A semana começou com a Organização Mundial do Comércio (OMC) anunciando a condenação dos EUA por causa de sobretaxas ao aço produzido pelos europeus, brasileiros, russos e chineses, entre outros. As taxas, que a OMC decretou serem ilegais, foram determinadas no ano passado pelo presidente George W. Bush para beneficiar as siderúrgicas americanas obsoletas, mas grandes contribuintes de sua campanha presidencial. Ajudando as empresas, Bush conseguiu ainda que seu partido, o Republicano, ganhasse as eleições parlamentares.

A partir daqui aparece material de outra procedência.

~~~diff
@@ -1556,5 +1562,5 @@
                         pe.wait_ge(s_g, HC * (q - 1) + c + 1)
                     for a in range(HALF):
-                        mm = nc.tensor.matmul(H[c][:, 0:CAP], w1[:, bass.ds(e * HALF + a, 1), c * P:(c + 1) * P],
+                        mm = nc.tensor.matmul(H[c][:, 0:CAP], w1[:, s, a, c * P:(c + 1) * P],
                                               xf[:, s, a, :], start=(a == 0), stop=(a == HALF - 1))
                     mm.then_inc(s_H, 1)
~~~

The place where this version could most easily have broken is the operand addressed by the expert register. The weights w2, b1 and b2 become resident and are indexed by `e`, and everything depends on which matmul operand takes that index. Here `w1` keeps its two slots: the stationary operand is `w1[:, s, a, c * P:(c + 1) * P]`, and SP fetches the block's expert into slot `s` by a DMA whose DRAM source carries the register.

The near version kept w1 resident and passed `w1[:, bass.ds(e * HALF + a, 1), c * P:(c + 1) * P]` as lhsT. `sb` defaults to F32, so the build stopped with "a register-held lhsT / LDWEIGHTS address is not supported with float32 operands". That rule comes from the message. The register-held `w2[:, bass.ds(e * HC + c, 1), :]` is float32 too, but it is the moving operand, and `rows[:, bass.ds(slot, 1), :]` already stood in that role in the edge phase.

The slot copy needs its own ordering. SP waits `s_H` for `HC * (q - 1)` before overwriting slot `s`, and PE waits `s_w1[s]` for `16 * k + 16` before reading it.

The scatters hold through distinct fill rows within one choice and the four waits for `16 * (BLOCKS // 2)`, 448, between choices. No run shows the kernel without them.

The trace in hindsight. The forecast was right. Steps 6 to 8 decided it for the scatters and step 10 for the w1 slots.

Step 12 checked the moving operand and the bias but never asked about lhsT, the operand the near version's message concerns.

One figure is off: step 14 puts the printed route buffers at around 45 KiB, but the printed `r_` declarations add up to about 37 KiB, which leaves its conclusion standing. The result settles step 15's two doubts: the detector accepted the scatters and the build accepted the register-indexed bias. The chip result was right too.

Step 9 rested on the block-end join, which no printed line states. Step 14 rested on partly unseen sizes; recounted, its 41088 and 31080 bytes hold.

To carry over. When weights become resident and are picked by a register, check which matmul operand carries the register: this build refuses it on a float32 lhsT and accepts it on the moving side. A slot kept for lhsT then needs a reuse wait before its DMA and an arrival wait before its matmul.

O problema da estratégia de Bush é que as indústrias que dependem do aço estão reclamando do preço 30% maior da matéria-prima. Se Bush desobedecer à OMC, fica sujeito a retaliações econômicas por parte dos países interessados nas exportações, como o Brasil. Nada menos que US$ 2,2 bilhões seriam rateados entre os autores da ação, que poderão bloquear exportações americanas a seus países no valor correspondente.

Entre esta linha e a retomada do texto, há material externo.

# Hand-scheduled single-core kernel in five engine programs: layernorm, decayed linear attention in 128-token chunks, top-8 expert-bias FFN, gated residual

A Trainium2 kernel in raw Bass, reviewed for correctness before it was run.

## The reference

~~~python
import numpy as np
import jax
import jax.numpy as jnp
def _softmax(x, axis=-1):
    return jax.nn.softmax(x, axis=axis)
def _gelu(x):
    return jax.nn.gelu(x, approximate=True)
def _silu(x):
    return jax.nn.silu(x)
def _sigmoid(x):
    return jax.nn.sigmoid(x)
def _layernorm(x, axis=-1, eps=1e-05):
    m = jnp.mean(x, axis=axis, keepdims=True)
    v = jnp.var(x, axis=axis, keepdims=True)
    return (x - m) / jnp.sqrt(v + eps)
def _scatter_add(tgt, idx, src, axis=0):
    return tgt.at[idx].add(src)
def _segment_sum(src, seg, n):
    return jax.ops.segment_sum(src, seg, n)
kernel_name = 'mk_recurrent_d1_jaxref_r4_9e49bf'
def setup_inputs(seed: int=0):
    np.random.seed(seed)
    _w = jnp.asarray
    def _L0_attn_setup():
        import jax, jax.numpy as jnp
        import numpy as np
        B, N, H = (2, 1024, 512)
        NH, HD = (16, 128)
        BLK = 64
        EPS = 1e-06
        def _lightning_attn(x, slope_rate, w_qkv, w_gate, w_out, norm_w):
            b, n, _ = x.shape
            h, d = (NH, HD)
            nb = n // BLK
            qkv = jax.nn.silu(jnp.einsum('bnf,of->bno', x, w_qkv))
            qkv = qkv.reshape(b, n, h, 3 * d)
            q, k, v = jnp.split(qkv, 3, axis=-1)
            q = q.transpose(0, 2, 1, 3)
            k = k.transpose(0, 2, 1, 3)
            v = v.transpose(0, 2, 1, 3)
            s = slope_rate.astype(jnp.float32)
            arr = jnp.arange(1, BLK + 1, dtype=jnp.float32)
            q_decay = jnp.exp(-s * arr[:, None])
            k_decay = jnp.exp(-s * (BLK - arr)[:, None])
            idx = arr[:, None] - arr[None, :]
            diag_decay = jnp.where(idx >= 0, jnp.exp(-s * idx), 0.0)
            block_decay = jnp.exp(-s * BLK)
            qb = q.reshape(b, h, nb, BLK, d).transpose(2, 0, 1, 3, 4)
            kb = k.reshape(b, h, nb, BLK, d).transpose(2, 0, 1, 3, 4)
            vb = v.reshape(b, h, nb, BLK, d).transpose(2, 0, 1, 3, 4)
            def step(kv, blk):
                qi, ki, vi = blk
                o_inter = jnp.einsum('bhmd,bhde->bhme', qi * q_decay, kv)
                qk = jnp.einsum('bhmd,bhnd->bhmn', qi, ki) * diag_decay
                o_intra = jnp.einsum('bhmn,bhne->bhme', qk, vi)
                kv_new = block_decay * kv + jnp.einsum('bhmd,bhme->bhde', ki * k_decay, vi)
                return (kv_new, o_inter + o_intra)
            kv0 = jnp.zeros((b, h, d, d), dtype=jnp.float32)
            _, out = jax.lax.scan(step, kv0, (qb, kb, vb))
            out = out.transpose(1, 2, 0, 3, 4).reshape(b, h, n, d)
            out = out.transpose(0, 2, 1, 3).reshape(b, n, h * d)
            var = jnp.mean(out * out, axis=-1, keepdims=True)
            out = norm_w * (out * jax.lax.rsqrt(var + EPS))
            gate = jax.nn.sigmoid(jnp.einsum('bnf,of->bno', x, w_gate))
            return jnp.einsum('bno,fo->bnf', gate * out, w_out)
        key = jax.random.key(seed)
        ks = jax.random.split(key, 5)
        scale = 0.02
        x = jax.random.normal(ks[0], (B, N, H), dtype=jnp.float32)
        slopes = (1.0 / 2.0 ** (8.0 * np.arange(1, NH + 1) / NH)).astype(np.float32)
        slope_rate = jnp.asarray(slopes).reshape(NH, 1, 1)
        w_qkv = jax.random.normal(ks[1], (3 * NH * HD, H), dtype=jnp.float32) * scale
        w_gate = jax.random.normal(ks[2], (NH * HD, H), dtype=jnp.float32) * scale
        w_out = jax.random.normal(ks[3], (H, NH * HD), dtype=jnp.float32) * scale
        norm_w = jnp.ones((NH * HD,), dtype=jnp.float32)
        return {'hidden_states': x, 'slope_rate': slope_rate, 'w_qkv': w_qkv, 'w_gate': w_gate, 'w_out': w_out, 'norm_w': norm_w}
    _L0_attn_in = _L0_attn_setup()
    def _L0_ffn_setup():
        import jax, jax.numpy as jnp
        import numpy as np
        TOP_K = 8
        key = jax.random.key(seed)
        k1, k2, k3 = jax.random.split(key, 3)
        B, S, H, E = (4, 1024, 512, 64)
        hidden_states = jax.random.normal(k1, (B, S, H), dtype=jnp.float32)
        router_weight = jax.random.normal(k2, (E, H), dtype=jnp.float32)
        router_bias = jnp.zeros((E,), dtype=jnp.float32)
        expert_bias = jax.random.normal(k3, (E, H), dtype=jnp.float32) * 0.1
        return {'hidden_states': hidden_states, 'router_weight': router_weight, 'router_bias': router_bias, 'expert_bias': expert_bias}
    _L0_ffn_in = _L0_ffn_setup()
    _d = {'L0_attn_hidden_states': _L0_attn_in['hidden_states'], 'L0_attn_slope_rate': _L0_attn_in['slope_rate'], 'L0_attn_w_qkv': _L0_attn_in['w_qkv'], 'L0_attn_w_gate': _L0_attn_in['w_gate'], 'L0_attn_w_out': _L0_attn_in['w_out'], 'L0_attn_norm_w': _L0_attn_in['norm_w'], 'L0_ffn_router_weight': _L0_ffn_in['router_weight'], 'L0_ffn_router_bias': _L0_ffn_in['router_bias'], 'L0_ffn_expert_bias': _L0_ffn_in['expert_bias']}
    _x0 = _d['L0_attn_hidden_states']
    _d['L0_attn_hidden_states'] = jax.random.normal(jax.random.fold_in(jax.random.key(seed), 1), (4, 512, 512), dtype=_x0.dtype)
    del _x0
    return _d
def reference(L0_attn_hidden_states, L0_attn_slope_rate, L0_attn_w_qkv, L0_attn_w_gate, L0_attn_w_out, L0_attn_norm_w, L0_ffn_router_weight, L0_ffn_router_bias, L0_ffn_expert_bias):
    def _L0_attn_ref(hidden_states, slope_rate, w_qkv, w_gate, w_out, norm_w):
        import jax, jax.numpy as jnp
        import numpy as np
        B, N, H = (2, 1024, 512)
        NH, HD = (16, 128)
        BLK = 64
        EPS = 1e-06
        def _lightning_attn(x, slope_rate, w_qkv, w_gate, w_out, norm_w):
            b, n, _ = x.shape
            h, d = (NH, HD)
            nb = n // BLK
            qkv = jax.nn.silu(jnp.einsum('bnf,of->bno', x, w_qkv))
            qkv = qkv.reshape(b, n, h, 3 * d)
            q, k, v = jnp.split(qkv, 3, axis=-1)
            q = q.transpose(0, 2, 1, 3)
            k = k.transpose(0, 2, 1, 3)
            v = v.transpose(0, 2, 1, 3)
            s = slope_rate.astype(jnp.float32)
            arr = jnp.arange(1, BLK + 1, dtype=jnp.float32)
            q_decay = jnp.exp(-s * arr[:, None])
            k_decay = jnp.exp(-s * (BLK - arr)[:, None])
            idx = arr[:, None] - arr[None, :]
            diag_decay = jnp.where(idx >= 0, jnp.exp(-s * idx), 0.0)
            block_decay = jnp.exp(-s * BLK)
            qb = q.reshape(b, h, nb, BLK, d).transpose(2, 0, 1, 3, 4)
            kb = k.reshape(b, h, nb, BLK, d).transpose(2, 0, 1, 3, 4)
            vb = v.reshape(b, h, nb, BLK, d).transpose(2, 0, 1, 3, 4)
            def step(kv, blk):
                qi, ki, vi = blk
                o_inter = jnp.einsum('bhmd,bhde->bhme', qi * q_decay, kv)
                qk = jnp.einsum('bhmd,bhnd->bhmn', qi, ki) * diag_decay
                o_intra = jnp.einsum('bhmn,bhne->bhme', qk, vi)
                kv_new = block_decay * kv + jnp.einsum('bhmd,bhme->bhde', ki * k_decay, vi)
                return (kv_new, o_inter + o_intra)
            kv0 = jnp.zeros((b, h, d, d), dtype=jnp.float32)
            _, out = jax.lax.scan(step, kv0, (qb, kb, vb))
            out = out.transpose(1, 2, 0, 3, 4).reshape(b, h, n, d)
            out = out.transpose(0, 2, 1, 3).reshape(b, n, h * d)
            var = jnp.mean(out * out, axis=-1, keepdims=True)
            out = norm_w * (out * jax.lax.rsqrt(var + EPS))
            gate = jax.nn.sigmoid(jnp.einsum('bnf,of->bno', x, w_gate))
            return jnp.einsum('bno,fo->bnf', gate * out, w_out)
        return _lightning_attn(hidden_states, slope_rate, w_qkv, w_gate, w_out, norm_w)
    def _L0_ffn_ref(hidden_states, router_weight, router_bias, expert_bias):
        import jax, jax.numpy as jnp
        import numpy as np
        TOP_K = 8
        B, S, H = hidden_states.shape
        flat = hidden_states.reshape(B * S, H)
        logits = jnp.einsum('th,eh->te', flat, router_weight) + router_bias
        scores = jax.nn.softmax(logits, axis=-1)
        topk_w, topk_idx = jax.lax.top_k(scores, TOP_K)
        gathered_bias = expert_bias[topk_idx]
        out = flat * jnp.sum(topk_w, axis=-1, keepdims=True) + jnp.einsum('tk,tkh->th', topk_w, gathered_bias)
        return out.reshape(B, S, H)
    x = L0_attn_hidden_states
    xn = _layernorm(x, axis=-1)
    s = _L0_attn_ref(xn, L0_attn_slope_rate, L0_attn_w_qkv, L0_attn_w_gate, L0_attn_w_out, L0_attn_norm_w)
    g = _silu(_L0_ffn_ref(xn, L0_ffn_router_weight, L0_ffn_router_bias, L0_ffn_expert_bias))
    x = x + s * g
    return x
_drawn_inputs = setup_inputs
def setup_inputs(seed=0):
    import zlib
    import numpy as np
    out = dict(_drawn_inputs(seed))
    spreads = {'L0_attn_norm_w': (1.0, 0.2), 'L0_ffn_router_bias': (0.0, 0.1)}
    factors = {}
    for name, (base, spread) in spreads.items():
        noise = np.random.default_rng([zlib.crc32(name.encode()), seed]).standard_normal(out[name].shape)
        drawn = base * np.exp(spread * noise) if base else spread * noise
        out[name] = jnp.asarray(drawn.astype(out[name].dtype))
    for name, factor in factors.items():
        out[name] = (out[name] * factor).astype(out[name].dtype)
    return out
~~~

Conflito – No que toca à Alca, as taxas de Bush transformaram o setor siderúrgico em outro ponto de conflito, especialmente com o Brasil. Em contraste, Mercosul e Europa não têm problemas no setor, que é uma das áreas incluídas no texto comum a ser fechado em dezembro. Outra área é a indústria automobilística, que já tem pronto para ser passado a limpo em dezembro o rascunho de um acordo automotivo. A própria decisão brasileira de colocar a agricultura fora das discussões da Alca, saudada por muitos como “um progresso”, tem outra leitura, segundo técnicos do governo. O Brasil não vai questionar os subsídios americanos em relação ao preço adotado no mercado dos EUA. Mas, em mercados onde produtos agrícolas do Mercosul e dos EUA concorrem, será perfeitamente possível que os sul-americanos encontrem formas diretas e indiretas de ajudar seus agricultores a baixar o preço de venda para o Exterior.
Talvez por tudo isso o secretário de Comércio dos EUA, Robert Zoellick, tenha tido reações tão curiosas como na quarta-feira, quando, depois de elogiar a posição brasileira de deixar a agricultura de lado, pediu ajuda aos países latino-americanos. “Formem uma coalização latina para o comércio e pressionem os congressistas americanos no sentido de que aprovem a Alca”, afirmou, para uma platéia surpresa. Ele deve saber do que está falando. No ano que vem, George W. Bush terá que enfrentar uma eleição presidencial. Os parlamentares também irão em busca de novo mandato e, normalmente, tendem a ser mais protecionistas na defesa “dos empregos americanos para os americanos”. A Alca pode emperrar mesmo é em casa.